**Work order:** Your answer should consist of the lines below that hold the word "becomes".

(Data excerpts)
┌──

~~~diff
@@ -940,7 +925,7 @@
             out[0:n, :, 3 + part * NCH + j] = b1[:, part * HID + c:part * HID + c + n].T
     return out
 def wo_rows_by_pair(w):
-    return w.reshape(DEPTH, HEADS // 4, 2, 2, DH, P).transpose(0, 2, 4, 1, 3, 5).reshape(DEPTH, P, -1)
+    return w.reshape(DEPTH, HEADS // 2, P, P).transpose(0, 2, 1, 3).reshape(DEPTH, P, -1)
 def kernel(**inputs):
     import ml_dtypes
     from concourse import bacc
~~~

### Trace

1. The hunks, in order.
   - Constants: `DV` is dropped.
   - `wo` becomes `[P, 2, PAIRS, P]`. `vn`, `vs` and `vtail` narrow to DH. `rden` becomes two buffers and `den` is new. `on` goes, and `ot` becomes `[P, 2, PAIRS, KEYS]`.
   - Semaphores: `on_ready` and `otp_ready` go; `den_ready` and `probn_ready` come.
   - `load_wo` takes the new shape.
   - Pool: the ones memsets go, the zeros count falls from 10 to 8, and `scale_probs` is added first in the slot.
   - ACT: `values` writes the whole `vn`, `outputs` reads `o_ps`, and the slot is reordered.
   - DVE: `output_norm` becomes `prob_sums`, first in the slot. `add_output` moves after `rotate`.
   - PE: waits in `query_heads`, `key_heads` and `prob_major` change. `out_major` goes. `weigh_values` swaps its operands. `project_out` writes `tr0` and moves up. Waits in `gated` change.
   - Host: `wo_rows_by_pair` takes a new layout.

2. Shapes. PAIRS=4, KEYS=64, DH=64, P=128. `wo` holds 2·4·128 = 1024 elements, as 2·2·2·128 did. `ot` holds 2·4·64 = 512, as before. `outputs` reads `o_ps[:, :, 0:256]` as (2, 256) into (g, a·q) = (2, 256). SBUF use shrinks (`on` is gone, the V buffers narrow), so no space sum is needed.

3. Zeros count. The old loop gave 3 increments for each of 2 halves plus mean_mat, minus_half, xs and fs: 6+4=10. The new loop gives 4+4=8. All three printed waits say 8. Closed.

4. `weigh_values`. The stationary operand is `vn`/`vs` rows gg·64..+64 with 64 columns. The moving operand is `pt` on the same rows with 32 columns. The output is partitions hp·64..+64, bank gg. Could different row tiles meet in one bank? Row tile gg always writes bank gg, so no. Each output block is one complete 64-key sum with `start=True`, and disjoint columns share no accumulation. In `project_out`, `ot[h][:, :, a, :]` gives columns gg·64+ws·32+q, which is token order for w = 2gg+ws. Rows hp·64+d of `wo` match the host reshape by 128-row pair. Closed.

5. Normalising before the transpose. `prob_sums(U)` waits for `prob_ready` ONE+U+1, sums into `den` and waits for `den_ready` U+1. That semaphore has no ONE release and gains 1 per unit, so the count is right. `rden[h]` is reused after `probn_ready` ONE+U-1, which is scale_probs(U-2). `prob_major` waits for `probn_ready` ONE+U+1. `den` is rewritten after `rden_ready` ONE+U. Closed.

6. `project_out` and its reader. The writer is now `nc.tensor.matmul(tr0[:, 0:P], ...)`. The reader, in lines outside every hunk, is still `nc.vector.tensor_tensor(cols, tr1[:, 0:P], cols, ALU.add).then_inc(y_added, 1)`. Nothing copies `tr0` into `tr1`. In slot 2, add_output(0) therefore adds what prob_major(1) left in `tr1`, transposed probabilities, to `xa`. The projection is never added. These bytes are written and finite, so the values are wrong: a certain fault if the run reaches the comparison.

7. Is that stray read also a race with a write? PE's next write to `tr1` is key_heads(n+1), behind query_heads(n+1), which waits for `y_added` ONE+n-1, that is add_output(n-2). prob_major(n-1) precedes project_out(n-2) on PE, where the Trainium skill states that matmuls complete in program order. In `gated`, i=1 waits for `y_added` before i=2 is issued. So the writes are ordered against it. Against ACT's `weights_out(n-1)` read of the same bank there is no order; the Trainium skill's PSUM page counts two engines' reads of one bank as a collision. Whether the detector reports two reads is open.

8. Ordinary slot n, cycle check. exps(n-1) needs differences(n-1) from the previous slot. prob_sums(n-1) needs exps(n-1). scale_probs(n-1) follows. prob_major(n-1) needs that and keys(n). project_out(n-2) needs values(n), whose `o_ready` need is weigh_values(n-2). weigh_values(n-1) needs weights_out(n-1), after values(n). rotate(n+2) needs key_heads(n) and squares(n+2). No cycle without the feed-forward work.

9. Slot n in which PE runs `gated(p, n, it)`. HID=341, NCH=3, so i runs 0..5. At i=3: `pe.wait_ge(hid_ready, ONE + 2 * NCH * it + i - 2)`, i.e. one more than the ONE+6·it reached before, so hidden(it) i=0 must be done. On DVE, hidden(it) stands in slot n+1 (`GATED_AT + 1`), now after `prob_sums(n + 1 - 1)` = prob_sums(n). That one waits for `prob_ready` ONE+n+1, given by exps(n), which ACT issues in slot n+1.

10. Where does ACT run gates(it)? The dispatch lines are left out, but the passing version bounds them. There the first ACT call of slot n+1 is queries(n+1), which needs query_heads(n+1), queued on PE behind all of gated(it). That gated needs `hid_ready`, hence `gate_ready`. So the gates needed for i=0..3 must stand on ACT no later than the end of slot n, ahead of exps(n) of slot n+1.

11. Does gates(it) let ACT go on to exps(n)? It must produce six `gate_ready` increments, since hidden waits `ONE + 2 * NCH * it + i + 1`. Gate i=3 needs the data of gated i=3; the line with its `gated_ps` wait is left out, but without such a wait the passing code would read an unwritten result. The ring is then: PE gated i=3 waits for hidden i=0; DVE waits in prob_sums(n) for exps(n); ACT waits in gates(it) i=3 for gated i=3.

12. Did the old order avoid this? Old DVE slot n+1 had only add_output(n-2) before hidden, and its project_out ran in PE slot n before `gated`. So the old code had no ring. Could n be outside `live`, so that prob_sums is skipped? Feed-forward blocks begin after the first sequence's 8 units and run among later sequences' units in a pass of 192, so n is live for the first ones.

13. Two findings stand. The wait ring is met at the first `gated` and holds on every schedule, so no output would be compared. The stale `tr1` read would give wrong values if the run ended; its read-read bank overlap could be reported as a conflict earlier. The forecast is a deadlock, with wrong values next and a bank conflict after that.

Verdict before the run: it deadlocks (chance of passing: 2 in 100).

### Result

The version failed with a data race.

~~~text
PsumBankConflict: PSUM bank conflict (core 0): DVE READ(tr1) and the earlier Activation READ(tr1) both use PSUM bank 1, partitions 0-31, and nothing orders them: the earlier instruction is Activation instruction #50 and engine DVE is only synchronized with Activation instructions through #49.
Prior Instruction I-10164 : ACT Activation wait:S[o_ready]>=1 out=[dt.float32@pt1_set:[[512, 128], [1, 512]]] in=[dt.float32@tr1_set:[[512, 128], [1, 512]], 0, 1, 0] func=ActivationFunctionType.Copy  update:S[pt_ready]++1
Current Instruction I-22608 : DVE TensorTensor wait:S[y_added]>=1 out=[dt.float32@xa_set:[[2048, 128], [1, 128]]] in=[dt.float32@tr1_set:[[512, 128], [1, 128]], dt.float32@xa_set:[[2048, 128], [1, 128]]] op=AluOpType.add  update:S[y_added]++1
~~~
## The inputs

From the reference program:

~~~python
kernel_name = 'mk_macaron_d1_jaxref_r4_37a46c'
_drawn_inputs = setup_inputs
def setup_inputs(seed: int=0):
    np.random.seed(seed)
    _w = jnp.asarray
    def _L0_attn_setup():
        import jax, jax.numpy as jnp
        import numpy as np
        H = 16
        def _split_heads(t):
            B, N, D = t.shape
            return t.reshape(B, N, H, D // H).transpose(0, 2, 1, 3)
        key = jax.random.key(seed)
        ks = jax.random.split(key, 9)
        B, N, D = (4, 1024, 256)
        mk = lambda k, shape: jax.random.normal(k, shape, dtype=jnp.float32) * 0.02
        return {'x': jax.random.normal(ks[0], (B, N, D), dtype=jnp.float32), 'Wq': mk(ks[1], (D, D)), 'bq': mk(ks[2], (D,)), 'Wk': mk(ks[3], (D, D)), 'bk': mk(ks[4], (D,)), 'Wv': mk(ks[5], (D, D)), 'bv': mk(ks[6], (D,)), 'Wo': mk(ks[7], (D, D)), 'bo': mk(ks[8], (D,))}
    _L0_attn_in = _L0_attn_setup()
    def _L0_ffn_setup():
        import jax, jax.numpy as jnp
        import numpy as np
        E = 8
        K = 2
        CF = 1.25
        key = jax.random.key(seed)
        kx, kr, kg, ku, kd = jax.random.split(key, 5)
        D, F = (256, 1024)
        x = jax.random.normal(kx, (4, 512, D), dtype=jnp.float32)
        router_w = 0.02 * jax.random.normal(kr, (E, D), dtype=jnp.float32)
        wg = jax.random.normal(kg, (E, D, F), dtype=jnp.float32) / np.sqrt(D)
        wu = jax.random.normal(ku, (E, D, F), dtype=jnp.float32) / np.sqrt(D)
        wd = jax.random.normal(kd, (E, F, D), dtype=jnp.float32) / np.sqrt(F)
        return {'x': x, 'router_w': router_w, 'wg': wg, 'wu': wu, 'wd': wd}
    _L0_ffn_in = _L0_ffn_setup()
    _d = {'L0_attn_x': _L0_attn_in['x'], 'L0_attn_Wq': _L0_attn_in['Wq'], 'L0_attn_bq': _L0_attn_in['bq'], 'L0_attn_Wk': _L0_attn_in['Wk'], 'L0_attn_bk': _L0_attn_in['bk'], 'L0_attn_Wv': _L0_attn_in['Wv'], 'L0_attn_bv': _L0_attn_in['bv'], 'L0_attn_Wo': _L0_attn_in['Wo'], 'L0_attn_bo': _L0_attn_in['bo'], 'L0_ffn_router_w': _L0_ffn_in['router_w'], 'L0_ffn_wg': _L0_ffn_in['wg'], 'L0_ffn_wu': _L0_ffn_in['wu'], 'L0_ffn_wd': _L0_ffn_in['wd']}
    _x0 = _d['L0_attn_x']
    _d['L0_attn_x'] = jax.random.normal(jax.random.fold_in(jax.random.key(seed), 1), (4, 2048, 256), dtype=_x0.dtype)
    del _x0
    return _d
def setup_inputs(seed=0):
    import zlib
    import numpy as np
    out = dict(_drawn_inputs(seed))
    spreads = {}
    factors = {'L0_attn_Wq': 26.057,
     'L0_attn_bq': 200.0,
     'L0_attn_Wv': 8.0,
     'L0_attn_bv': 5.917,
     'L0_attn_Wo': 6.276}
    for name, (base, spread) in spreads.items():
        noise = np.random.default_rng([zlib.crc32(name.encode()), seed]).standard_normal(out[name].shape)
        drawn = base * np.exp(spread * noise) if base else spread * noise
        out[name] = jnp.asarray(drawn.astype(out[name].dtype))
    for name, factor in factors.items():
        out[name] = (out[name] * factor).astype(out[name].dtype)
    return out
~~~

└──
┌──

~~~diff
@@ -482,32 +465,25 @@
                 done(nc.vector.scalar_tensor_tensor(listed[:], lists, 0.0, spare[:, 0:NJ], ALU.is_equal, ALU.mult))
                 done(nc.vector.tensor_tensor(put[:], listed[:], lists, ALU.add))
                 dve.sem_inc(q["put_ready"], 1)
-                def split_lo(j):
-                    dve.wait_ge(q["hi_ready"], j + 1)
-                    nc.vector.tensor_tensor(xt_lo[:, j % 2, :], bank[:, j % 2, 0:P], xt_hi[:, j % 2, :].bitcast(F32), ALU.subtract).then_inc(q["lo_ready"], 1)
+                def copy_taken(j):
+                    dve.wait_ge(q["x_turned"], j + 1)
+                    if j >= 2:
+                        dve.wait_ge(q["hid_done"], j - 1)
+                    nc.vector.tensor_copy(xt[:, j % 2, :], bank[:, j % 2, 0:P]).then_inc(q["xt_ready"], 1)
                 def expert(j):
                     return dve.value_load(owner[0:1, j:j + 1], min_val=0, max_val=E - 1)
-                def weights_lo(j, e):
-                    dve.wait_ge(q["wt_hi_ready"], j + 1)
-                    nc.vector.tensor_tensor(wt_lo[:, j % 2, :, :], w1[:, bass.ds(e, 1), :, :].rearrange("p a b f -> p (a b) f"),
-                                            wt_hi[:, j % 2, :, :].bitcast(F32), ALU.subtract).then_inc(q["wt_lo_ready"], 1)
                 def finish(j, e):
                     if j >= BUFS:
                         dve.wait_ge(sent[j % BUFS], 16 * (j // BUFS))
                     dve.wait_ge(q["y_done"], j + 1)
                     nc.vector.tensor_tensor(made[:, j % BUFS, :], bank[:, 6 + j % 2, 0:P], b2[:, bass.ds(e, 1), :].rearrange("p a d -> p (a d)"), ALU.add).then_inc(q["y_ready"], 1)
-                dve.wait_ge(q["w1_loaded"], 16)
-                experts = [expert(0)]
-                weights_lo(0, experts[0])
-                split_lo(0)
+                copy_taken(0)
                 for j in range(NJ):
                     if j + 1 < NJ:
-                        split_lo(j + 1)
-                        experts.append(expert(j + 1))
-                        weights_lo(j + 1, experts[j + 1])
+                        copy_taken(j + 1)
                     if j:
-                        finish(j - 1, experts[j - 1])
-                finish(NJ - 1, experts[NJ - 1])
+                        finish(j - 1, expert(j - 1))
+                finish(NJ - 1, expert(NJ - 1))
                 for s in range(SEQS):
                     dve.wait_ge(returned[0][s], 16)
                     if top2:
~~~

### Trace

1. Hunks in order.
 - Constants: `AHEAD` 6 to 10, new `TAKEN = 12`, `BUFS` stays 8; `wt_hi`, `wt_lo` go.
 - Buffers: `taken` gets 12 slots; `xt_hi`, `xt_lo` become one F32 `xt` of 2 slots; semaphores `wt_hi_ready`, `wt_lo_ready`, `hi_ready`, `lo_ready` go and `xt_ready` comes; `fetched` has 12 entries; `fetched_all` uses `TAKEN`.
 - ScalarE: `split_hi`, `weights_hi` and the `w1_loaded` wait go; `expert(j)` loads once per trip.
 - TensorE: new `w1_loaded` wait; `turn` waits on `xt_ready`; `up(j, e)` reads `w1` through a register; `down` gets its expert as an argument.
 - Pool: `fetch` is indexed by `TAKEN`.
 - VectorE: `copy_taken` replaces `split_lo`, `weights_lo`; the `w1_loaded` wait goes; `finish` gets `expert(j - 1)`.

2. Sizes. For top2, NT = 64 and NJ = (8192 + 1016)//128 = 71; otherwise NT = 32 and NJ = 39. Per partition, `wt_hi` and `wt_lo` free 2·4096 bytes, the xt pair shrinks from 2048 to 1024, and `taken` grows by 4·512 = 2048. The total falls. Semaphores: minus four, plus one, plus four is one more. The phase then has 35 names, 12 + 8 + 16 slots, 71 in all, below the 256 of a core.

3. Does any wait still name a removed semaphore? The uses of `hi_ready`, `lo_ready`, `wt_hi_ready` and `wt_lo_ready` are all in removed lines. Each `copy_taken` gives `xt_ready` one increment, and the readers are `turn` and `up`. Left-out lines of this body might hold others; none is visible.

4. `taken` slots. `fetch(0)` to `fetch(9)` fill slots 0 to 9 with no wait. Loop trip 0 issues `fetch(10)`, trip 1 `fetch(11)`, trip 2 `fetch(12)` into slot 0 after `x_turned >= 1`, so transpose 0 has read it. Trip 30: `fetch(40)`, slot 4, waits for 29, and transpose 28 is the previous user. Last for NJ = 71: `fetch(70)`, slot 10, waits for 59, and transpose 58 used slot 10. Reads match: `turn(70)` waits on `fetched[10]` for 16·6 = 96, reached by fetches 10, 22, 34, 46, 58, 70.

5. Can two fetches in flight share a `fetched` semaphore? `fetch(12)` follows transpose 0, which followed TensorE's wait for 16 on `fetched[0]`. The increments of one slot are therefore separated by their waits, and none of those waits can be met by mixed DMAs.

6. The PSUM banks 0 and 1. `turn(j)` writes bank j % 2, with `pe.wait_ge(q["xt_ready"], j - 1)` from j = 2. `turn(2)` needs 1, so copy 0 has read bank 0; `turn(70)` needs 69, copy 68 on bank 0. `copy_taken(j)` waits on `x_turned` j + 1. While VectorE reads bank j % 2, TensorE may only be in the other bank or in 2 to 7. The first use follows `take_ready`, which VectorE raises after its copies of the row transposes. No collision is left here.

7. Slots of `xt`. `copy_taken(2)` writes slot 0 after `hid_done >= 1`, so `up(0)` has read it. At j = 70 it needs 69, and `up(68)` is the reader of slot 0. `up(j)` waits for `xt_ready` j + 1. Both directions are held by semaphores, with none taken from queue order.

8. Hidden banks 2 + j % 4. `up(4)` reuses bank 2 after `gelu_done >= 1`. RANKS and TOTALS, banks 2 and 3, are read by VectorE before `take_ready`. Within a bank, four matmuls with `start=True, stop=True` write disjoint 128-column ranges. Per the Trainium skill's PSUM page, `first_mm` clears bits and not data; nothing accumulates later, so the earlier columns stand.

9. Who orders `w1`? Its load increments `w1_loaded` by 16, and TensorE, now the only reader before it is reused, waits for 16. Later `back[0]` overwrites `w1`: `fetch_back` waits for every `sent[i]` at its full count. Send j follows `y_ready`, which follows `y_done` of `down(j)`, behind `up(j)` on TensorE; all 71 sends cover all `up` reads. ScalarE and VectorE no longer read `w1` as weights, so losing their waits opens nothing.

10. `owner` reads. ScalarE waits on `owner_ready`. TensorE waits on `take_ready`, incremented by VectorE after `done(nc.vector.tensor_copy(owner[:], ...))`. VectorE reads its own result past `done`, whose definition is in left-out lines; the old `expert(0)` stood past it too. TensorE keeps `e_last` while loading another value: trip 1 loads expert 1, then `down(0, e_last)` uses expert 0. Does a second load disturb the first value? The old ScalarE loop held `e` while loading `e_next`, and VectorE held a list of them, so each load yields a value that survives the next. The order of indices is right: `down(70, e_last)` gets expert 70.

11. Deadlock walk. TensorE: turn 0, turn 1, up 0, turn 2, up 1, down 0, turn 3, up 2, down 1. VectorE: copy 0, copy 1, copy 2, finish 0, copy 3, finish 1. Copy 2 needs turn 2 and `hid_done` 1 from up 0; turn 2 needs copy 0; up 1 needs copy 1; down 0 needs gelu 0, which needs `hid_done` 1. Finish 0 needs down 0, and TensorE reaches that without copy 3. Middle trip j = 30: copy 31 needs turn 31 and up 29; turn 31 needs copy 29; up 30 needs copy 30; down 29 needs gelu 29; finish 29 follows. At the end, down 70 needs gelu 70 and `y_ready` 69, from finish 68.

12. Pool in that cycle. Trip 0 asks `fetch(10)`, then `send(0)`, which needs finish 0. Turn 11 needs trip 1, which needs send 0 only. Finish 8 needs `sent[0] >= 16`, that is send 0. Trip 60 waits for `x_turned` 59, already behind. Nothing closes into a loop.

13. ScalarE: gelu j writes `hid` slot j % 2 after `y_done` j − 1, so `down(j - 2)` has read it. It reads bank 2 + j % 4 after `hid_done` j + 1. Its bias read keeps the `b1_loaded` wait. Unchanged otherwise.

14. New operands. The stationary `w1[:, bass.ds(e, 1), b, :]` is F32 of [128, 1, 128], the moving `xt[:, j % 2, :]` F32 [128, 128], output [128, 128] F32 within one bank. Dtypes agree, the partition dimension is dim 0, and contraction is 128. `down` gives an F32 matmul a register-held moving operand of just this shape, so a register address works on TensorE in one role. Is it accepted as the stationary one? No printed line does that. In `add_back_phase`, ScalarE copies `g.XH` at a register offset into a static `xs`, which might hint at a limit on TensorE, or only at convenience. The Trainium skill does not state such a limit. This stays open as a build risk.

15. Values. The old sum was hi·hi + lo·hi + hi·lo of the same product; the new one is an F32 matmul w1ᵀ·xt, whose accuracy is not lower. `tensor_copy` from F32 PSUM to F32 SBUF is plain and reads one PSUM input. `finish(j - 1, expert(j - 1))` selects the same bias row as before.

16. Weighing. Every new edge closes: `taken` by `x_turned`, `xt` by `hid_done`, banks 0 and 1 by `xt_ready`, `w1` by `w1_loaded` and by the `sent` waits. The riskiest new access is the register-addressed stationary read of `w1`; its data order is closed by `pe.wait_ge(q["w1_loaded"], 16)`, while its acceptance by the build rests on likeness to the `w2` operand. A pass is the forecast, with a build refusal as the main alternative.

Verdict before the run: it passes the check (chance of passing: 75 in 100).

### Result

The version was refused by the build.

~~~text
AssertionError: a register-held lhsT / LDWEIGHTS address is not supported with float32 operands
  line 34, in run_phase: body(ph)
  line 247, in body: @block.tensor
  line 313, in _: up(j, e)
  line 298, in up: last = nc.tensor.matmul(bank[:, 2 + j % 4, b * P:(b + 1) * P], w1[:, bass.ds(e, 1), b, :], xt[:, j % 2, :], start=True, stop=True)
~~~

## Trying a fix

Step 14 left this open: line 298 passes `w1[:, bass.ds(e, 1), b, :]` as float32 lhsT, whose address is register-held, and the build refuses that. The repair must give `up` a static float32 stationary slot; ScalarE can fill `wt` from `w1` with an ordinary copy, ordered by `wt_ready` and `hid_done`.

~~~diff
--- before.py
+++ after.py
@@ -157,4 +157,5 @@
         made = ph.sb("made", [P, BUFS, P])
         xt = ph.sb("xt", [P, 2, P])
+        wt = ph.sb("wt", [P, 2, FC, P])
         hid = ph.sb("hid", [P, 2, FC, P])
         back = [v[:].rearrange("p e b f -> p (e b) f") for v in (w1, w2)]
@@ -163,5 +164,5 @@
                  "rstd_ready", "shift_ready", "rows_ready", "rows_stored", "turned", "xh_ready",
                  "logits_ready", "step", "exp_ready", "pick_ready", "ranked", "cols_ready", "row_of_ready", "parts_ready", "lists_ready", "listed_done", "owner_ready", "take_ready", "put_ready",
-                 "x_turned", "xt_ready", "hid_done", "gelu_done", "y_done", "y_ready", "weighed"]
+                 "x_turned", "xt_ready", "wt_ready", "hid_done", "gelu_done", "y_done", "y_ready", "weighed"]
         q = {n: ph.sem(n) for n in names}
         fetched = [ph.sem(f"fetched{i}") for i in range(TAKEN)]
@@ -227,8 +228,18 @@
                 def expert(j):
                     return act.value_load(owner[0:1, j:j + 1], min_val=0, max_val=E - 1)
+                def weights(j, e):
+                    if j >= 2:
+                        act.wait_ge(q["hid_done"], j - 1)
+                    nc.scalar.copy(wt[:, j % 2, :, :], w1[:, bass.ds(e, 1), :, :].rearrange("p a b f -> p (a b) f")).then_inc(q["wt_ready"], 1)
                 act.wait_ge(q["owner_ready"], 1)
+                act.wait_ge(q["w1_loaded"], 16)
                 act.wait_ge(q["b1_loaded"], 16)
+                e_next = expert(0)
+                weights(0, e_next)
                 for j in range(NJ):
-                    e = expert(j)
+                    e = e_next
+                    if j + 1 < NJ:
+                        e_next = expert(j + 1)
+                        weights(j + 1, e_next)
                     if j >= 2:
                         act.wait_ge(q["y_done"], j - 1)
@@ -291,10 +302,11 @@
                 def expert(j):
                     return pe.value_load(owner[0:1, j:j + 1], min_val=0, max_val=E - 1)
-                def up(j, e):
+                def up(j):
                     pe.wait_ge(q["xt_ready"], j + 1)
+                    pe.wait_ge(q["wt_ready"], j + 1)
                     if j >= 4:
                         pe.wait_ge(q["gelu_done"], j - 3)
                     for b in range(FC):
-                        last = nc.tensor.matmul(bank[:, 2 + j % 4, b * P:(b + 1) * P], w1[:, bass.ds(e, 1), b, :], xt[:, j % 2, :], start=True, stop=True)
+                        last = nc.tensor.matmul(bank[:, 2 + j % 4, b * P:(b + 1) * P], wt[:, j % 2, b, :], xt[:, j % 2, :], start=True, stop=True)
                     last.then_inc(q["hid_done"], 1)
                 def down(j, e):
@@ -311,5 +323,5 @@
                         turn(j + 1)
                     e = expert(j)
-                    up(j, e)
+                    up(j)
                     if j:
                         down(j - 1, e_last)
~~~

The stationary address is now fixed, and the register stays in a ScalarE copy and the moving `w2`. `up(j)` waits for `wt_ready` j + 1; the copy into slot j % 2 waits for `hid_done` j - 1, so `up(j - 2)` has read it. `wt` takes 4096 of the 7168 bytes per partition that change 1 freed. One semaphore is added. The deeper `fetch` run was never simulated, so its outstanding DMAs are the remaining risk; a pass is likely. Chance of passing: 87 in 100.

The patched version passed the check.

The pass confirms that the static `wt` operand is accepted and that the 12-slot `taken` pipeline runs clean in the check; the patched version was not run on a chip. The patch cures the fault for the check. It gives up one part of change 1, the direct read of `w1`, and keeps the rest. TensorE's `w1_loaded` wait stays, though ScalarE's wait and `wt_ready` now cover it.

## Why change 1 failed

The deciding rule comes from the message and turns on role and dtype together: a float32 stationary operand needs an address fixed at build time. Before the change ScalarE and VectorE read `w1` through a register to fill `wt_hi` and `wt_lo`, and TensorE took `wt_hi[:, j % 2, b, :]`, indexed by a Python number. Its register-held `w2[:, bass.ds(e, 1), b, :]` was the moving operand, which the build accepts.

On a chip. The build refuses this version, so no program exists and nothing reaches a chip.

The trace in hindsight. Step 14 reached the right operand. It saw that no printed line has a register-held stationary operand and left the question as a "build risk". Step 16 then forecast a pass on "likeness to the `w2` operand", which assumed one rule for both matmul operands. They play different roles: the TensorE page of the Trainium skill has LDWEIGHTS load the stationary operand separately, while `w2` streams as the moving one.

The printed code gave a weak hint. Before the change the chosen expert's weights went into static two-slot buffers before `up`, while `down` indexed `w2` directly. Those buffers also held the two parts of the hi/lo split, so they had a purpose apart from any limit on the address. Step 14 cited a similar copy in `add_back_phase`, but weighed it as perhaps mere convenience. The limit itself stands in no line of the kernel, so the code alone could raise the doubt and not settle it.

└──

**Exercise result:**
   - `wo` becomes `[P, 2, PAIRS, P]`. `vn`, `vs` and `vtail` narrow to DH. `rden` becomes two buffers and `den` is new. `on` goes, and `ot` becomes `[P, 2, PAIRS, KEYS]`.
   - DVE: `output_norm` becomes `prob_sums`, first in the slot. `add_output` moves after `rotate`.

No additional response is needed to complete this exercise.